A DORSET charity said demand for help is “going up all the time” as new research reveals the extent of child poverty in Dorset.

Bournemouth Food Bank spoke out on new research published by Save the Children today.

It reveals 1.6 million young people live in “severe poverty”, which it measured by combining income and material deprivation.

Manchester and Tower Hamlets have the highest rate with 27 per cent, and the English average is 13 per cent.

Bournemouth has 14 per cent, Poole 13 per cent, and Dorset 12 per cent. There were no separate figures for the New Forest.

Vicki Lent, the manager of the Charminster-based Food Bank, said: “We have had an influx of people with children recently because more people are on low wages and they have been tipped over the edge.

“We offered support to one school which had a problem with children whose families couldn’t afford breakfast, and they had to sit and watch the other children eat.

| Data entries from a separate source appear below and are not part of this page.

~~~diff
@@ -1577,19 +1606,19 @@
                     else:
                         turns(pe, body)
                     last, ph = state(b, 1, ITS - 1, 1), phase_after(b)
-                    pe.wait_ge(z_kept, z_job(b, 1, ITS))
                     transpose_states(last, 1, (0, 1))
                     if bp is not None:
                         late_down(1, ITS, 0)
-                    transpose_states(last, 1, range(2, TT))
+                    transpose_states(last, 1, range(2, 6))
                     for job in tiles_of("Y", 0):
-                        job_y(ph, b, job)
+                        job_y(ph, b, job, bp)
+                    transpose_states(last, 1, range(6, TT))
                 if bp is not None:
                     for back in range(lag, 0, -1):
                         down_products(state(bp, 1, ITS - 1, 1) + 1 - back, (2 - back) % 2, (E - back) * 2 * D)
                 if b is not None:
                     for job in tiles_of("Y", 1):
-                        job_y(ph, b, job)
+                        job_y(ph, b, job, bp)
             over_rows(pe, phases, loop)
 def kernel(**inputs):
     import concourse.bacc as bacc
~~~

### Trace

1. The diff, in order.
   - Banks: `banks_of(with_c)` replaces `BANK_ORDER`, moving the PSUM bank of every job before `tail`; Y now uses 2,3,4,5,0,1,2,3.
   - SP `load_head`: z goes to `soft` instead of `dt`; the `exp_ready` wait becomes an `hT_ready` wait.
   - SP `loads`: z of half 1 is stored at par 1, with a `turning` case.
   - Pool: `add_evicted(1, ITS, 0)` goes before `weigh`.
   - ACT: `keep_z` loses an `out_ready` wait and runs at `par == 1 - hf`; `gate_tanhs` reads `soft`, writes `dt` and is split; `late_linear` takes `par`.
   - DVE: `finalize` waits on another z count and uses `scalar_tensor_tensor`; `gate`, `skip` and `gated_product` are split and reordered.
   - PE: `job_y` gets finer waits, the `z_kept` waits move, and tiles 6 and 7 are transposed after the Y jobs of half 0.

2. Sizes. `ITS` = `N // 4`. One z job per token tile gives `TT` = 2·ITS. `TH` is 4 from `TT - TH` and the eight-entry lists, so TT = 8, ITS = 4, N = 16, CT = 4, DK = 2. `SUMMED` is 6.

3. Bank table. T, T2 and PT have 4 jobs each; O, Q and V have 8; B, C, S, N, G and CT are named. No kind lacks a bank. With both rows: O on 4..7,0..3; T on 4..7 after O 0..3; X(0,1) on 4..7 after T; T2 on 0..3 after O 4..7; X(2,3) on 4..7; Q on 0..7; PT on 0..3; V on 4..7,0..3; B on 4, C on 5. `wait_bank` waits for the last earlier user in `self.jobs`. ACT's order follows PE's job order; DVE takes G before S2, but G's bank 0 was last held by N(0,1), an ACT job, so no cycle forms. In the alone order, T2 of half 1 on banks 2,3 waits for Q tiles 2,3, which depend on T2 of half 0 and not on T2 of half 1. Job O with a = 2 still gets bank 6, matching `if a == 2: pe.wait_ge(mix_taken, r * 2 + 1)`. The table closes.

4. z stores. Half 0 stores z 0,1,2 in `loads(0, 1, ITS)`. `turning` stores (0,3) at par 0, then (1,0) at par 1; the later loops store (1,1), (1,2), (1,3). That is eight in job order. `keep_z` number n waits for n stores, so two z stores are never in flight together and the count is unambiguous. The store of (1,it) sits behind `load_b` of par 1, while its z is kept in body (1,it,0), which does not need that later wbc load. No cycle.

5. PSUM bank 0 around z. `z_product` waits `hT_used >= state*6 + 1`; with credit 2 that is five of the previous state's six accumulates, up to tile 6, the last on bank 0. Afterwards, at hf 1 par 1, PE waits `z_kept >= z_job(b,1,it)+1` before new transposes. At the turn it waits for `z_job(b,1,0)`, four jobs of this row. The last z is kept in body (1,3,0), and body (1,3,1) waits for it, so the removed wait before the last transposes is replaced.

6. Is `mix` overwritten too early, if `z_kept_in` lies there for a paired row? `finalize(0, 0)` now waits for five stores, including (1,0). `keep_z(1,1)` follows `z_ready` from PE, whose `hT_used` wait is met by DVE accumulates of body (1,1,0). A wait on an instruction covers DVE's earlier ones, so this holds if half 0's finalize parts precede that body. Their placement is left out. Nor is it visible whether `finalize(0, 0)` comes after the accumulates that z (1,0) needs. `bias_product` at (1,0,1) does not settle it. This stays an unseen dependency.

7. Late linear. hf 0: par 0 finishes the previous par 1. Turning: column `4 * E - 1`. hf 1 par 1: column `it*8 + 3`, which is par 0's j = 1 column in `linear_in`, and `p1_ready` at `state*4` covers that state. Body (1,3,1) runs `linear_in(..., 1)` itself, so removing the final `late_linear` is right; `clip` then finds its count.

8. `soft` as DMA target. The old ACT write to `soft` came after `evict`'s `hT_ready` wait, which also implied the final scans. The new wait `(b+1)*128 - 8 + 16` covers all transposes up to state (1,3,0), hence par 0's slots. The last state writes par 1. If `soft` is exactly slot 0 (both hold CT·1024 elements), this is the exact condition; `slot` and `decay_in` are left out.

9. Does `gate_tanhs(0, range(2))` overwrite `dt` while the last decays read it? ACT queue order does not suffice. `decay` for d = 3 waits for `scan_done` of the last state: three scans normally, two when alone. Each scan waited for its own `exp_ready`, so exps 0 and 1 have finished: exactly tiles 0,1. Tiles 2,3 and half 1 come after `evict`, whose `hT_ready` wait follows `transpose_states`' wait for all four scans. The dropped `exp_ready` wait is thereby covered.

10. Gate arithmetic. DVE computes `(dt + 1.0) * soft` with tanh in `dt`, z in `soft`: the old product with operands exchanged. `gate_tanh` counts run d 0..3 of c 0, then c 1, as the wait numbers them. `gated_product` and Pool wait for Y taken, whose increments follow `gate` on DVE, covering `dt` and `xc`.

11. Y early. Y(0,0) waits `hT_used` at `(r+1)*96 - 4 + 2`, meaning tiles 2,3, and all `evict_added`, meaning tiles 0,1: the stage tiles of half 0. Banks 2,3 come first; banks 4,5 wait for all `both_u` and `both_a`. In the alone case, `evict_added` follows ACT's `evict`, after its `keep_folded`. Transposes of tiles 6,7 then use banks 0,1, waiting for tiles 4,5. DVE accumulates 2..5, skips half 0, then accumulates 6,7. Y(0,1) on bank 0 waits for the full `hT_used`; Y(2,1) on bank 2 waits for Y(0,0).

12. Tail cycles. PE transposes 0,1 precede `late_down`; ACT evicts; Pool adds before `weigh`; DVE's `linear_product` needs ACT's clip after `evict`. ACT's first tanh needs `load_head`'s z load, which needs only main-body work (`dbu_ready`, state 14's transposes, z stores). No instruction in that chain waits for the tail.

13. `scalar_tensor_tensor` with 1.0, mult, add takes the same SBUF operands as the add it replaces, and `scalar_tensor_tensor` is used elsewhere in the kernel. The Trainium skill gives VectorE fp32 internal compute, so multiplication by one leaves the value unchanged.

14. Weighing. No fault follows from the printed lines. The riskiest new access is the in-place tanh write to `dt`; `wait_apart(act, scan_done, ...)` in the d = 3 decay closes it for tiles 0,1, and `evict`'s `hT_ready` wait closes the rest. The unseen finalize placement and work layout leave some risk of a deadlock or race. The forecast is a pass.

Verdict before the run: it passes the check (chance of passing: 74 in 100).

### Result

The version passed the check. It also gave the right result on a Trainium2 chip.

“There’s a lot of poverty in the Bournemouth area that goes unrecognised.”

She said Boscombe West, Springbourne and Kinson South had amongst the highest percentages of poverty stricken children in the country.

Janice Smith, from Poole’s Hamworthy Money Advice Project, said: “People from outside the area probably don’t think there is child poverty here.

“We do a lot of work with people struggling with debts.

“If people are upset and distressed over money it’s going to effect their children too.”

Save the Children is now calling on the chancellor to announce an emergency plan to channel new jobs into the poorest areas and increase financial support for low-income families.